Friday 20 February
20 Feb 2026This week felt like a compressed version of my first six months. Equal parts trying to deal with unpredictable things and making space for shaping the work that needs to happen. Highlights this week were:
- connecting with a previous colleague who’s leading work to change our social care case management system to meet the demands of client-level data reporting and the families first reforms
- checking in with the team who are replatforming Sutton’s website to LocalGov Drupal
- in person morning with my Sutton peers to talk about budgets and transformation
- a couple of impromptu chats about intranets and why they’re so often failing to meet user or organisational needs
That AI article from last week
Matt Shumer wrote an article that got a pretty significant cut-through. The internet did its thing and divided opinions into:
- An unreliable narrator has created a masterpiece of hype
- The singularity is here, we’re all about to be unemployed
As a professional fence sitter, I fluctuate wildly in opinion as I experiment and think about the implications. The recent advances are impressive, claude cowork feels like magic and the emerging practices for orchestration of multiple agents look like where the future’s headed.

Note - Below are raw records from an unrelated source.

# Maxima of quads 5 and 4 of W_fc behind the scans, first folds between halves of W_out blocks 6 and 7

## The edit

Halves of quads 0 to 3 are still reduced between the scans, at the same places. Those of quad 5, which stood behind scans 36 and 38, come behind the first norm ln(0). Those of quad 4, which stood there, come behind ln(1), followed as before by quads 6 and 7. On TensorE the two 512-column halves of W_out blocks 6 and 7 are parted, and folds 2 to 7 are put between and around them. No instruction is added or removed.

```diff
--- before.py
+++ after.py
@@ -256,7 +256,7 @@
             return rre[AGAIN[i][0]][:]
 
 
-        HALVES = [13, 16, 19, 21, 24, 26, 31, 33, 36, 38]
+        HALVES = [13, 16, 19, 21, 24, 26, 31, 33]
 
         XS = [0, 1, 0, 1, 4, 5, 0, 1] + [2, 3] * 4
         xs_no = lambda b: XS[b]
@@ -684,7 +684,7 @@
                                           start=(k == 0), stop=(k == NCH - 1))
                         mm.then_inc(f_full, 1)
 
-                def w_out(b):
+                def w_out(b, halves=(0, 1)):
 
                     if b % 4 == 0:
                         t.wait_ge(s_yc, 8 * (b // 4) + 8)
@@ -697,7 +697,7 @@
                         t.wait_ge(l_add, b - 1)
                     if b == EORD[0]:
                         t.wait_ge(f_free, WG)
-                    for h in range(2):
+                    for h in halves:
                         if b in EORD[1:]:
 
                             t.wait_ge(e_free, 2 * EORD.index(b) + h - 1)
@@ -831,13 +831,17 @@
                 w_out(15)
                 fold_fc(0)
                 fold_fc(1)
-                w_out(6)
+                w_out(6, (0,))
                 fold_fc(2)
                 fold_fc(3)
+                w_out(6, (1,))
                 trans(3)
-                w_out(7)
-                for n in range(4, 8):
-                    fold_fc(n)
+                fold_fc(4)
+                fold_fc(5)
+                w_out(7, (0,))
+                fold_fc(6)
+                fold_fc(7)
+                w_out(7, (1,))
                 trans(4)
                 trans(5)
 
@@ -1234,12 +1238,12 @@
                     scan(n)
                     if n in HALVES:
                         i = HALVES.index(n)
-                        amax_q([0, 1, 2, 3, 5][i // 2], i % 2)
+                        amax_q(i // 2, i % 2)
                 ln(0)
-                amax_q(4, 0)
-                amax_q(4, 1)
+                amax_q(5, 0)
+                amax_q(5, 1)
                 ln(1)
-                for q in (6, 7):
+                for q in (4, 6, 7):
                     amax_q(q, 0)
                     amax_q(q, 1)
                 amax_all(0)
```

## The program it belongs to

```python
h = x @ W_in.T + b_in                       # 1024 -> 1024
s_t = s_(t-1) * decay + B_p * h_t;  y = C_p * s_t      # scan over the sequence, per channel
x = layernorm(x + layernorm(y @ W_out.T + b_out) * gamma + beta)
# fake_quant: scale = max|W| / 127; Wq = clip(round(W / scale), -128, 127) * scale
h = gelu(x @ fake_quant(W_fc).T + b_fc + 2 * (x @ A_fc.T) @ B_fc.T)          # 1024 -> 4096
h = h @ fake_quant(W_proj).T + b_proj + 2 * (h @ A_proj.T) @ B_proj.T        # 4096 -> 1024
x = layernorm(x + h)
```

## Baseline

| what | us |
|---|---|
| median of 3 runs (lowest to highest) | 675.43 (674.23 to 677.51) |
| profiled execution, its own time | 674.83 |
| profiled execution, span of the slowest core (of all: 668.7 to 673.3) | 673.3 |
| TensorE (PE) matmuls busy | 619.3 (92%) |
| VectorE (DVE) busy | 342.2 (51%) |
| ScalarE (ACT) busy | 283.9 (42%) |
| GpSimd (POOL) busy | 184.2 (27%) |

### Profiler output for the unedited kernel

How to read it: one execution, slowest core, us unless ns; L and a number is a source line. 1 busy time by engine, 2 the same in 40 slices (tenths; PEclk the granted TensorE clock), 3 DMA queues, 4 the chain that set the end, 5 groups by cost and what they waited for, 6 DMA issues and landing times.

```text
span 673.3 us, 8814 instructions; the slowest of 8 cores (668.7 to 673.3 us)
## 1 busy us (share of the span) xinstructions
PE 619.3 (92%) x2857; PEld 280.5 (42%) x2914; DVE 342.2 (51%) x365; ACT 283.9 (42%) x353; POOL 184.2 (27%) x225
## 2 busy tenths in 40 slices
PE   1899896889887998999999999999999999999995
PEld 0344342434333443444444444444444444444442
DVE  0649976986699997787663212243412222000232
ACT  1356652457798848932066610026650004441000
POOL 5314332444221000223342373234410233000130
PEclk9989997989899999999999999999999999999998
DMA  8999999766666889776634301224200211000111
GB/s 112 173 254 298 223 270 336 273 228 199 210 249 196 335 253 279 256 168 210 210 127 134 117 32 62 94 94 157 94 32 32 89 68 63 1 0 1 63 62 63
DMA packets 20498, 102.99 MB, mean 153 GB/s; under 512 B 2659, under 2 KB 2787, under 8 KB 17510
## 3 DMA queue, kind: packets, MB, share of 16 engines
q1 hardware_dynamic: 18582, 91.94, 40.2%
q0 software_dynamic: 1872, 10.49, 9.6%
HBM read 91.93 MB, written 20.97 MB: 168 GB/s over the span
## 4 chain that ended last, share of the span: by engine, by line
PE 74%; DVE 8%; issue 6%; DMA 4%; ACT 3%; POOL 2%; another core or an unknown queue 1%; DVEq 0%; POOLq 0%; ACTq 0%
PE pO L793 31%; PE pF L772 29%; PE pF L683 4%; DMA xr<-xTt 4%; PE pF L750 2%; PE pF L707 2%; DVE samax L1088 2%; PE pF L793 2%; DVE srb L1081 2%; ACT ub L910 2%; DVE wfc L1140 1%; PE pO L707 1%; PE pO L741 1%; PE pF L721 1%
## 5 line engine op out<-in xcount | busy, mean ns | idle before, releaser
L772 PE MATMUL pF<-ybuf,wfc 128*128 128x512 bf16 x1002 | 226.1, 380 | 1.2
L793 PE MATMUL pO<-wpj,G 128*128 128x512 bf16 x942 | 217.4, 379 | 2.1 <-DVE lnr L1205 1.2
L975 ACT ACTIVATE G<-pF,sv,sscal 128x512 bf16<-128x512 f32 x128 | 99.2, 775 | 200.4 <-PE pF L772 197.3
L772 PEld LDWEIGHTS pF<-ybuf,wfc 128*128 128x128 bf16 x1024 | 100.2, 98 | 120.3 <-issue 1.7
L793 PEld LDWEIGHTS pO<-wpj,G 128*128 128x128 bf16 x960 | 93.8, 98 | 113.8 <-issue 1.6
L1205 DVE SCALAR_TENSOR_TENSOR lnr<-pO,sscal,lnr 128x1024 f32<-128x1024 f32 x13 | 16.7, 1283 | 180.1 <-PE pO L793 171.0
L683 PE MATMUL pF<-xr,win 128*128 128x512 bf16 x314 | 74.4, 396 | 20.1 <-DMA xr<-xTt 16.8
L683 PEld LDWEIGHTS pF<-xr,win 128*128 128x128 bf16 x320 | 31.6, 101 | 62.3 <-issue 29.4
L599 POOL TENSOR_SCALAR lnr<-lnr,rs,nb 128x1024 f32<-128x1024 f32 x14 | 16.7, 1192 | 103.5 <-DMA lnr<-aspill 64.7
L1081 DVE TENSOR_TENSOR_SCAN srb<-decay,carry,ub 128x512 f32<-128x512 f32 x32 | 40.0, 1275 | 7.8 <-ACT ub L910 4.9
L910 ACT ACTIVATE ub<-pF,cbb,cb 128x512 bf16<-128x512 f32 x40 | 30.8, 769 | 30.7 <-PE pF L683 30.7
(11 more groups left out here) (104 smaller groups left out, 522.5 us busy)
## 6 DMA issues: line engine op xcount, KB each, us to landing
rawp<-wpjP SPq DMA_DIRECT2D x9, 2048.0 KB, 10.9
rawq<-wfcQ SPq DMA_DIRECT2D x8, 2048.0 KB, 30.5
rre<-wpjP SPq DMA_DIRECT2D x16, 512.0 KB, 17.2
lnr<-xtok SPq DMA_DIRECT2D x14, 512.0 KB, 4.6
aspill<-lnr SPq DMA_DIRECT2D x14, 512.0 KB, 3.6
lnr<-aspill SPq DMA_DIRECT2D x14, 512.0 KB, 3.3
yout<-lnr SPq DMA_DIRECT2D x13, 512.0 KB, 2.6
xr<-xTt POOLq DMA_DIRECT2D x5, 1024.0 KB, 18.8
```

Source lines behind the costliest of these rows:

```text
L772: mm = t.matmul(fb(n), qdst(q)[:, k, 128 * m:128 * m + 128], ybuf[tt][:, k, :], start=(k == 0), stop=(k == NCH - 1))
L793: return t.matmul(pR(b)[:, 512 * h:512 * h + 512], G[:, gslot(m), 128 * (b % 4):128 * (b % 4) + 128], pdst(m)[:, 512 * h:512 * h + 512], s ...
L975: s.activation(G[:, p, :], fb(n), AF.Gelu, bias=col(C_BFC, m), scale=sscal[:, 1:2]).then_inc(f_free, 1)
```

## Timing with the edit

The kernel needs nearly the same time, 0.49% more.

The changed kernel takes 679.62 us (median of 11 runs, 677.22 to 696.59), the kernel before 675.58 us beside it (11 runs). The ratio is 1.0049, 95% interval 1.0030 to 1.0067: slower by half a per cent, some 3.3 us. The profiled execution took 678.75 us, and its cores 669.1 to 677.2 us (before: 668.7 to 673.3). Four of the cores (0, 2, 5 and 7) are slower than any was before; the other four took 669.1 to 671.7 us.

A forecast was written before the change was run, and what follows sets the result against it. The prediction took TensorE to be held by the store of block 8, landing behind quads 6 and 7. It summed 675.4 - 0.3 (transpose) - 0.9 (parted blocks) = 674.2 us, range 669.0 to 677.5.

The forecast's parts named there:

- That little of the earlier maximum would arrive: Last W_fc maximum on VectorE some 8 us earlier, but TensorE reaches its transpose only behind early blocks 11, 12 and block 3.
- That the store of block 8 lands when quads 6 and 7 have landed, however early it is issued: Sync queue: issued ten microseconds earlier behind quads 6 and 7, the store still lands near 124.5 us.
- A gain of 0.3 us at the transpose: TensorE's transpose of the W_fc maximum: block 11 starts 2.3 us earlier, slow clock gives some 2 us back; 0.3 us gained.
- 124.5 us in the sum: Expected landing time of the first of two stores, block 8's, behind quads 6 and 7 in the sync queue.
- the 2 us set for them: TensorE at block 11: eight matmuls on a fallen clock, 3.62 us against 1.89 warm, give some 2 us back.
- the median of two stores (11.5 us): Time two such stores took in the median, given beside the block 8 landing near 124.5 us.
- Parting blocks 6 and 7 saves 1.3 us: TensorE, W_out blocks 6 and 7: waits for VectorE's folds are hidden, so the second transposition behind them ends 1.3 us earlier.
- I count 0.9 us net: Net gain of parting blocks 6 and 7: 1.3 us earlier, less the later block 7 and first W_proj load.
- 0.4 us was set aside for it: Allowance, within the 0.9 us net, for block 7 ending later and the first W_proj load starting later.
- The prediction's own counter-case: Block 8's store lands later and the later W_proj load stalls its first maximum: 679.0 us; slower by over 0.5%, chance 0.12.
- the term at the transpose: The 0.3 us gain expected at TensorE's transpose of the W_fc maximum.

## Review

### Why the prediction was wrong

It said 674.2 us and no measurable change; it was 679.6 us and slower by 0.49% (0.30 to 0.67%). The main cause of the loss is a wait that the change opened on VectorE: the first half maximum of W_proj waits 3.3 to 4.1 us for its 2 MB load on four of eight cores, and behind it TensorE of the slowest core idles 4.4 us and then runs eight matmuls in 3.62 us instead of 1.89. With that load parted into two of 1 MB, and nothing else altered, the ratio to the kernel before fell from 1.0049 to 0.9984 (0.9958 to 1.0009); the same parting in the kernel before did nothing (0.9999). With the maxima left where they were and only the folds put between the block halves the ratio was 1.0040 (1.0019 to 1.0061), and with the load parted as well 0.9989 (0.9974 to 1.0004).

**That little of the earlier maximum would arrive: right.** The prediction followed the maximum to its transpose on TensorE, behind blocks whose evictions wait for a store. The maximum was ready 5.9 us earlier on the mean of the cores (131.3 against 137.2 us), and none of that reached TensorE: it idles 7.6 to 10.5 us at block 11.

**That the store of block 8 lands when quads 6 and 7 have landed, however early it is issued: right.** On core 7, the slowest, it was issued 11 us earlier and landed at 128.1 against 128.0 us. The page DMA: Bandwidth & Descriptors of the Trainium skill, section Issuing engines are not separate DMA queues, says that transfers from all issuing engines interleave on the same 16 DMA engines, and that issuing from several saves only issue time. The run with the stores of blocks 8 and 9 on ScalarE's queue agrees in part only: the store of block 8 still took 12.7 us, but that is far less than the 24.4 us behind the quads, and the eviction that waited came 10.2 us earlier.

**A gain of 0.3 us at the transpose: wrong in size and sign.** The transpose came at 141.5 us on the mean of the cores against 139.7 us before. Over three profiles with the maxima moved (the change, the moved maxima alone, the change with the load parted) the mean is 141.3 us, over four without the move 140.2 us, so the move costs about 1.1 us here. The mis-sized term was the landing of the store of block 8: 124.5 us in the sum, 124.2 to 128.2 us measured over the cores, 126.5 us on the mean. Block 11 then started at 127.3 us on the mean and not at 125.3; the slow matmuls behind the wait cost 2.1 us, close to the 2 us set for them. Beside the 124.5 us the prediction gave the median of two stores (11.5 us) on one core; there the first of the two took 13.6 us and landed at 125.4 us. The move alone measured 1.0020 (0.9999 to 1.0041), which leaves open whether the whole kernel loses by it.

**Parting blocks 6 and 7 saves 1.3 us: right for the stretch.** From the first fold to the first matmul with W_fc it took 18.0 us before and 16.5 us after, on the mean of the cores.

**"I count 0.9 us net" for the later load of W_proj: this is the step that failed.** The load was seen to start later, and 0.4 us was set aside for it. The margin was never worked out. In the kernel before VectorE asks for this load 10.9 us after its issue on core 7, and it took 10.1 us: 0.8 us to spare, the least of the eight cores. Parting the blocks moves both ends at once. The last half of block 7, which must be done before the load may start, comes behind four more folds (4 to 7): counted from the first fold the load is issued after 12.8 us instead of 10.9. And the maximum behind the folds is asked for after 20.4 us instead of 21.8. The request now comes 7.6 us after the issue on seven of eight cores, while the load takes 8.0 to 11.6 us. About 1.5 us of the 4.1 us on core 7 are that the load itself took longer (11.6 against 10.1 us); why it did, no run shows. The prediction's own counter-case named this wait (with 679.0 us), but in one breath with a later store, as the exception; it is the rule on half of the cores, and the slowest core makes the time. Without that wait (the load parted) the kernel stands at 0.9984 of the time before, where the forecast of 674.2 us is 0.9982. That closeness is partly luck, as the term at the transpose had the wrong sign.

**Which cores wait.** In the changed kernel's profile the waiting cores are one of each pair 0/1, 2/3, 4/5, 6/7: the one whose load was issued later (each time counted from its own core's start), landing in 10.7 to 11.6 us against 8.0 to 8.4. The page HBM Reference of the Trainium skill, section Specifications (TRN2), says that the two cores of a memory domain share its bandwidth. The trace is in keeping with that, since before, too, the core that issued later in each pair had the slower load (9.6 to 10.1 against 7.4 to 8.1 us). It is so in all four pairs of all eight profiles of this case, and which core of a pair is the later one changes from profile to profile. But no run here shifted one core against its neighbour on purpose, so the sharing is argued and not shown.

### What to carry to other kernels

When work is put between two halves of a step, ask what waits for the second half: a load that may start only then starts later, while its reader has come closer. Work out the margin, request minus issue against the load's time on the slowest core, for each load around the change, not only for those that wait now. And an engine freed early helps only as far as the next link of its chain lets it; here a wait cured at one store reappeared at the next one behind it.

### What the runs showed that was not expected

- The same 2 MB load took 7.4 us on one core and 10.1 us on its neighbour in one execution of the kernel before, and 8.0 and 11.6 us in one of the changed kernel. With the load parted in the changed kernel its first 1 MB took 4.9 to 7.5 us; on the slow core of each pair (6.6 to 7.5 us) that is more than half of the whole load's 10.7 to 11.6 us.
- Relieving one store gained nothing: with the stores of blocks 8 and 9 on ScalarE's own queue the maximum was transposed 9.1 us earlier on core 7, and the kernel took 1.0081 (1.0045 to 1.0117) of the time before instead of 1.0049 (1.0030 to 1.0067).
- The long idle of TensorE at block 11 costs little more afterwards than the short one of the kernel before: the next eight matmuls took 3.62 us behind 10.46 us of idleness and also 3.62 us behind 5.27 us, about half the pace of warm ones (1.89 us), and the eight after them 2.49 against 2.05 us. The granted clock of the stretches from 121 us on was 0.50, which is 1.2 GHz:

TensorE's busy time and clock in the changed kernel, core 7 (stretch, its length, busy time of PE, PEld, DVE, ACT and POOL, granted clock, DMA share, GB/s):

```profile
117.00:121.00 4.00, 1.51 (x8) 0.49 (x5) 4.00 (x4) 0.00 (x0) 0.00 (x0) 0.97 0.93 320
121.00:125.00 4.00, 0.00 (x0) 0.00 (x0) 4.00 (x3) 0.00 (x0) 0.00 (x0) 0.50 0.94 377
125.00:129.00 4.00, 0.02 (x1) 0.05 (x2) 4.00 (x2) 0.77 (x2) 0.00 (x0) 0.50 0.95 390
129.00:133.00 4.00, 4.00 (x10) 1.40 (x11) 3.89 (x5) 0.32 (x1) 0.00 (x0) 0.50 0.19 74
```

Quickly and cheaply building an application has rarely been the answer to the hard questions in local government. But a direction of travel that sees a commoditisation of agentic tools, that’s interesting and a little bit unnerving.
Tom Loosemore has written a post on the end of friction as a policy lever that gets into the issues we’ve been talking about in the team. Our canary in the coal mine is FOI submissions. We have a small team of diligent and highly skilled people who triage, read and respond to requests. They’ve always been stretched, but have managed a fairly predictable pattern and shape of work. Generative AI is changing this - we’re seeing an increase in volume and complexity. What were previously short and precise requests are now quasi-legal dissertations. It’s not hard to imagine the agentic version of this, where a personal agent chases, escalates, challenges and complains.
We’ve seen versions of this before, with FixMyStreet reducing the friction to report public realm issues - which then bumped into the reality of legacy line of business tooling poorly equipped to handle concepts like status or progress. The platforms improved, integrations were built and feedback loops with residents created. The thing that’s different this time is that it could happen to all services, at the same time - including the less transactional and more complex services that are already experiencing high levels of demand.
If ever there was a time for militant optimism and a drive to rewire the state, it’s now.
Things I emailed myself
Andrew Greenway on cloaking radical change in reassuringly crusty clothes. A really enjoyable read, because you can taste the frustration. Makes a great case for radical organisational change and establishing a Royal Commission on the future of the Civil Service as the way to get there. I don’t think Local Government needs to wait, we’re smaller and could do this to ourselves. CW: Long.
New America with more on how AI can reduce friction and increase demand
Lizzie Hines on some work at the V&A to create an intranet that helps staff get things done.
Watching
The Winter Olympics. I can hear my snowboard calling me from the attic.